● **What is needed**
Take the data below and extract the lines from the one with "WRITE(x) without proper" to the one with "Current Instruction I-9862", inclusive, exactly as written.

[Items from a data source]

+++++

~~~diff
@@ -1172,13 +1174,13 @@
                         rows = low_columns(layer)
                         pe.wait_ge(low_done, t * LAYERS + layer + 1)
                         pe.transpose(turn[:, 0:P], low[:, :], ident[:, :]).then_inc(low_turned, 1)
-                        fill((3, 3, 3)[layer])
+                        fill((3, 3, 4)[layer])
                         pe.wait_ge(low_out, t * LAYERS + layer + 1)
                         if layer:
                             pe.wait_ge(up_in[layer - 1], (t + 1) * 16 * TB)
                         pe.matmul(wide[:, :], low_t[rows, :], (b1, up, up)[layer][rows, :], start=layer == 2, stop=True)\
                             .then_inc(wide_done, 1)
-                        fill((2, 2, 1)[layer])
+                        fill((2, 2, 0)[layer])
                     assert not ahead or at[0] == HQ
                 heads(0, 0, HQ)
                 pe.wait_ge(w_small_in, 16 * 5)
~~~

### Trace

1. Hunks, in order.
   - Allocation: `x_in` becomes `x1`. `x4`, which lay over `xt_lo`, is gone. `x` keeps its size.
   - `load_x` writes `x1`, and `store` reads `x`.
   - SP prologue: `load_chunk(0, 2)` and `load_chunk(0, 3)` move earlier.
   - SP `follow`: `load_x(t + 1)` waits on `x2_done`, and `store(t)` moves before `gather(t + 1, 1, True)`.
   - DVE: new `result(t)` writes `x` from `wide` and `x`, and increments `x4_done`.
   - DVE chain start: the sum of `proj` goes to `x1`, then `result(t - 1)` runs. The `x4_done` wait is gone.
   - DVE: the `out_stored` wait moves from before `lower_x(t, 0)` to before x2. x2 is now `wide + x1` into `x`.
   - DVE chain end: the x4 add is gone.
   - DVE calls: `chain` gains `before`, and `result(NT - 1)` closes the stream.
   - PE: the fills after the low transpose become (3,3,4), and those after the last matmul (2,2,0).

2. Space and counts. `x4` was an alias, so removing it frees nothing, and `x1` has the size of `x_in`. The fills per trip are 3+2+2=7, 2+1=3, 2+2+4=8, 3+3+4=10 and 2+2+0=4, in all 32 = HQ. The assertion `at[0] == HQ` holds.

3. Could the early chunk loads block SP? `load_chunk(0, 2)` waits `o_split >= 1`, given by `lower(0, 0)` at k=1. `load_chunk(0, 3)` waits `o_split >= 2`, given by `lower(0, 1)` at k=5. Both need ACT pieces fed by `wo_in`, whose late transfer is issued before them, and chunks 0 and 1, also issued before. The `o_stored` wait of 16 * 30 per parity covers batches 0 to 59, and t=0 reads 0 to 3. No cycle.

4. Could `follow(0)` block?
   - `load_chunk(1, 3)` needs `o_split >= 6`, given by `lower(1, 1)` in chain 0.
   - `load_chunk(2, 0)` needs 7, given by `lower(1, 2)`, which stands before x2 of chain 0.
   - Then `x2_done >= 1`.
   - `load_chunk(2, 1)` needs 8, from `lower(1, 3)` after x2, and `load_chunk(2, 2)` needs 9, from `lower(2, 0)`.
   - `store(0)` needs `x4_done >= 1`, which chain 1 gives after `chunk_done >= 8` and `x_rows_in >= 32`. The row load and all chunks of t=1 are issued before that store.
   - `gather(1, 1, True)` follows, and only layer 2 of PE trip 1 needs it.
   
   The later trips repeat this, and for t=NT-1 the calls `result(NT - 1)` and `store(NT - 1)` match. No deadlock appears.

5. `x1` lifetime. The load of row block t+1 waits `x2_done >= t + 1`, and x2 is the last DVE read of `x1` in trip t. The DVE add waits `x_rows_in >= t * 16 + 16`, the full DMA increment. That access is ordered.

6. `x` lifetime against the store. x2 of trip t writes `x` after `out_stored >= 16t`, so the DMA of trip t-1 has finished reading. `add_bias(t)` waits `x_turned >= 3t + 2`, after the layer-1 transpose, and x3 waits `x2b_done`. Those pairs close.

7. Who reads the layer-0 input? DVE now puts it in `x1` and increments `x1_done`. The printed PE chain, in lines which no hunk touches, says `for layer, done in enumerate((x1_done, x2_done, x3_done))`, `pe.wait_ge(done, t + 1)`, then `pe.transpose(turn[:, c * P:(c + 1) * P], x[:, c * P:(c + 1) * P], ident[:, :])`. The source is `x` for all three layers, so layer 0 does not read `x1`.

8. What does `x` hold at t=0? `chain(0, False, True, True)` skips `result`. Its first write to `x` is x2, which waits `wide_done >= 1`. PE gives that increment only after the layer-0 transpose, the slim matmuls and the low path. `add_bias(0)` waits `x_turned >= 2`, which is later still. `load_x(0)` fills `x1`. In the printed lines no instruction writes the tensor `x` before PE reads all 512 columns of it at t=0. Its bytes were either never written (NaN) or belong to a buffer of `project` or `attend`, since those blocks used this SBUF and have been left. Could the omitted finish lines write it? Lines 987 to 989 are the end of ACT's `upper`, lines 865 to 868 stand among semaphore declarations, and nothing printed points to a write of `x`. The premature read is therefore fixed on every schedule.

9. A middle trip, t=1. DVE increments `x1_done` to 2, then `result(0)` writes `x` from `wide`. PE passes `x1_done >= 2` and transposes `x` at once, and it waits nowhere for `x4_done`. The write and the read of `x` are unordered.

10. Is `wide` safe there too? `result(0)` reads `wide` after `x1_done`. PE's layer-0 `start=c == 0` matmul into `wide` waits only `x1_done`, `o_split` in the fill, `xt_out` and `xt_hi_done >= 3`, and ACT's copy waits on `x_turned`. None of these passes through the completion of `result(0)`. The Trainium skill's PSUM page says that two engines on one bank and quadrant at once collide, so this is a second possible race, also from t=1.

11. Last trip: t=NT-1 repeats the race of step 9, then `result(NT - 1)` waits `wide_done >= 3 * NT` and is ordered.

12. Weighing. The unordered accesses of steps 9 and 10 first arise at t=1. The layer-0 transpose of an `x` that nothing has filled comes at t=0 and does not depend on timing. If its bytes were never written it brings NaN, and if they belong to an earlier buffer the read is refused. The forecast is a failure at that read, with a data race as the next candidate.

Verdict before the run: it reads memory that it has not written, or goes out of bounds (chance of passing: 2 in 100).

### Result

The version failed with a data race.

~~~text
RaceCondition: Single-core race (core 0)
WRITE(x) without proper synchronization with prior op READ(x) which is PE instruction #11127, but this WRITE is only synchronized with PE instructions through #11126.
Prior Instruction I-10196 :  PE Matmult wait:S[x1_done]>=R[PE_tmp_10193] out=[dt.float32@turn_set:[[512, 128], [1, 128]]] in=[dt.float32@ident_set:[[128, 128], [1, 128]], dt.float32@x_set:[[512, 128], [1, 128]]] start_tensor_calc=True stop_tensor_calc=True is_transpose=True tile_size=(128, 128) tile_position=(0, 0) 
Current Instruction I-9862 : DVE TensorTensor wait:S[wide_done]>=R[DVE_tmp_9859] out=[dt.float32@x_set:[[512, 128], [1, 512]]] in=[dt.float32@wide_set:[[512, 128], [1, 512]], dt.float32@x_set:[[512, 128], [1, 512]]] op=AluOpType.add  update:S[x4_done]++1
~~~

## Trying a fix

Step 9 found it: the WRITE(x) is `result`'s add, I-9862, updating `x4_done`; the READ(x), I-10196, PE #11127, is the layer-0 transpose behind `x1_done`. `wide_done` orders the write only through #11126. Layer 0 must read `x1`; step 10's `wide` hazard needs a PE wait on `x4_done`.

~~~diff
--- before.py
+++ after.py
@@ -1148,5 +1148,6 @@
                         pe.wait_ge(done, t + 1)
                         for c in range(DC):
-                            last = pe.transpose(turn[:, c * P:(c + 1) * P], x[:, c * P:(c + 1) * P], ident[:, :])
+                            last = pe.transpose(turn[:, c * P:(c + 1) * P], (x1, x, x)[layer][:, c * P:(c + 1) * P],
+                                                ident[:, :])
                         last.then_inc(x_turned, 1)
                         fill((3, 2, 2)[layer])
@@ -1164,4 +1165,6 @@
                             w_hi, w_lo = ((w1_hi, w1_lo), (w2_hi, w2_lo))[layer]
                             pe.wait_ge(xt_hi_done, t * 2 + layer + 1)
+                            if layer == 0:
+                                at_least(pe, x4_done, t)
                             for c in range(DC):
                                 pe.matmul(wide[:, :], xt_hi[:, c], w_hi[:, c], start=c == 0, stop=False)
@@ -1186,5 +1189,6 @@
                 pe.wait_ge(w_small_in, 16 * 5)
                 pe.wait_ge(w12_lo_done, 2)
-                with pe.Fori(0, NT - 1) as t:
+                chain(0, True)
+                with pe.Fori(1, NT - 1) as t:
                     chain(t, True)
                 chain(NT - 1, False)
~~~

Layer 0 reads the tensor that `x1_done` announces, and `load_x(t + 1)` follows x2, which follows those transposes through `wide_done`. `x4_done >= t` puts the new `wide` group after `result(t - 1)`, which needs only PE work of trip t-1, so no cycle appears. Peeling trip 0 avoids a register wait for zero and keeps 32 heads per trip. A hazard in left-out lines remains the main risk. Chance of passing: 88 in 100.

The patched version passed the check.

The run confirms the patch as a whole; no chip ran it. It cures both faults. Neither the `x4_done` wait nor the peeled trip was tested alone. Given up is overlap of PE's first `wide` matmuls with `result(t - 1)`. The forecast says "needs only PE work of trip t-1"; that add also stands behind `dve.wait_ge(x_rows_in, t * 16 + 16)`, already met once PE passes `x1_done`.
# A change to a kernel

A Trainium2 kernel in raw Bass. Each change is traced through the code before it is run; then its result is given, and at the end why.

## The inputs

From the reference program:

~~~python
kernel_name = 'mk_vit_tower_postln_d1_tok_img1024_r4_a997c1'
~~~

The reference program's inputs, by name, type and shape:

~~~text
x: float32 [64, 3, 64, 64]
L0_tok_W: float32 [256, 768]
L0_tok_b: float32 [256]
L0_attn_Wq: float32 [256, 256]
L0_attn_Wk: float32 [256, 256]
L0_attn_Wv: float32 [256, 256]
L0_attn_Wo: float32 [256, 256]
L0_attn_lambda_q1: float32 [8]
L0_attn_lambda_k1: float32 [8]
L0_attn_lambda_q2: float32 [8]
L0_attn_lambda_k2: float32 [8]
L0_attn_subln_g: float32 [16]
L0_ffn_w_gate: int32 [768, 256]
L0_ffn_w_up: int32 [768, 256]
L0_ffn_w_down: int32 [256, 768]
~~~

+++++

● **Task answer**
WRITE(x) without proper synchronization with prior op READ(x) which is PE instruction #11127, but this WRITE is only synchronized with PE instructions through #11126.
Prior Instruction I-10196 :  PE Matmult wait:S[x1_done]>=R[PE_tmp_10193] out=[dt.float32@turn_set:[[512, 128], [1, 128]]] in=[dt.float32@ident_set:[[128, 128], [1, 128]], dt.float32@x_set:[[512, 128], [1, 128]]] start_tensor_calc=True stop_tensor_calc=True is_transpose=True tile_size=(128, 128) tile_position=(0, 0) 
Current Instruction I-9862 : DVE TensorTensor wait:S[wide_done]>=R[DVE_tmp_9859] out=[dt.float32@x_set:[[512, 128], [1, 512]]] in=[dt.float32@wide_set:[[512, 128], [1, 512]], dt.float32@x_set:[[512, 128], [1, 512]]] op=AluOpType.add  update:S[x4_done]++1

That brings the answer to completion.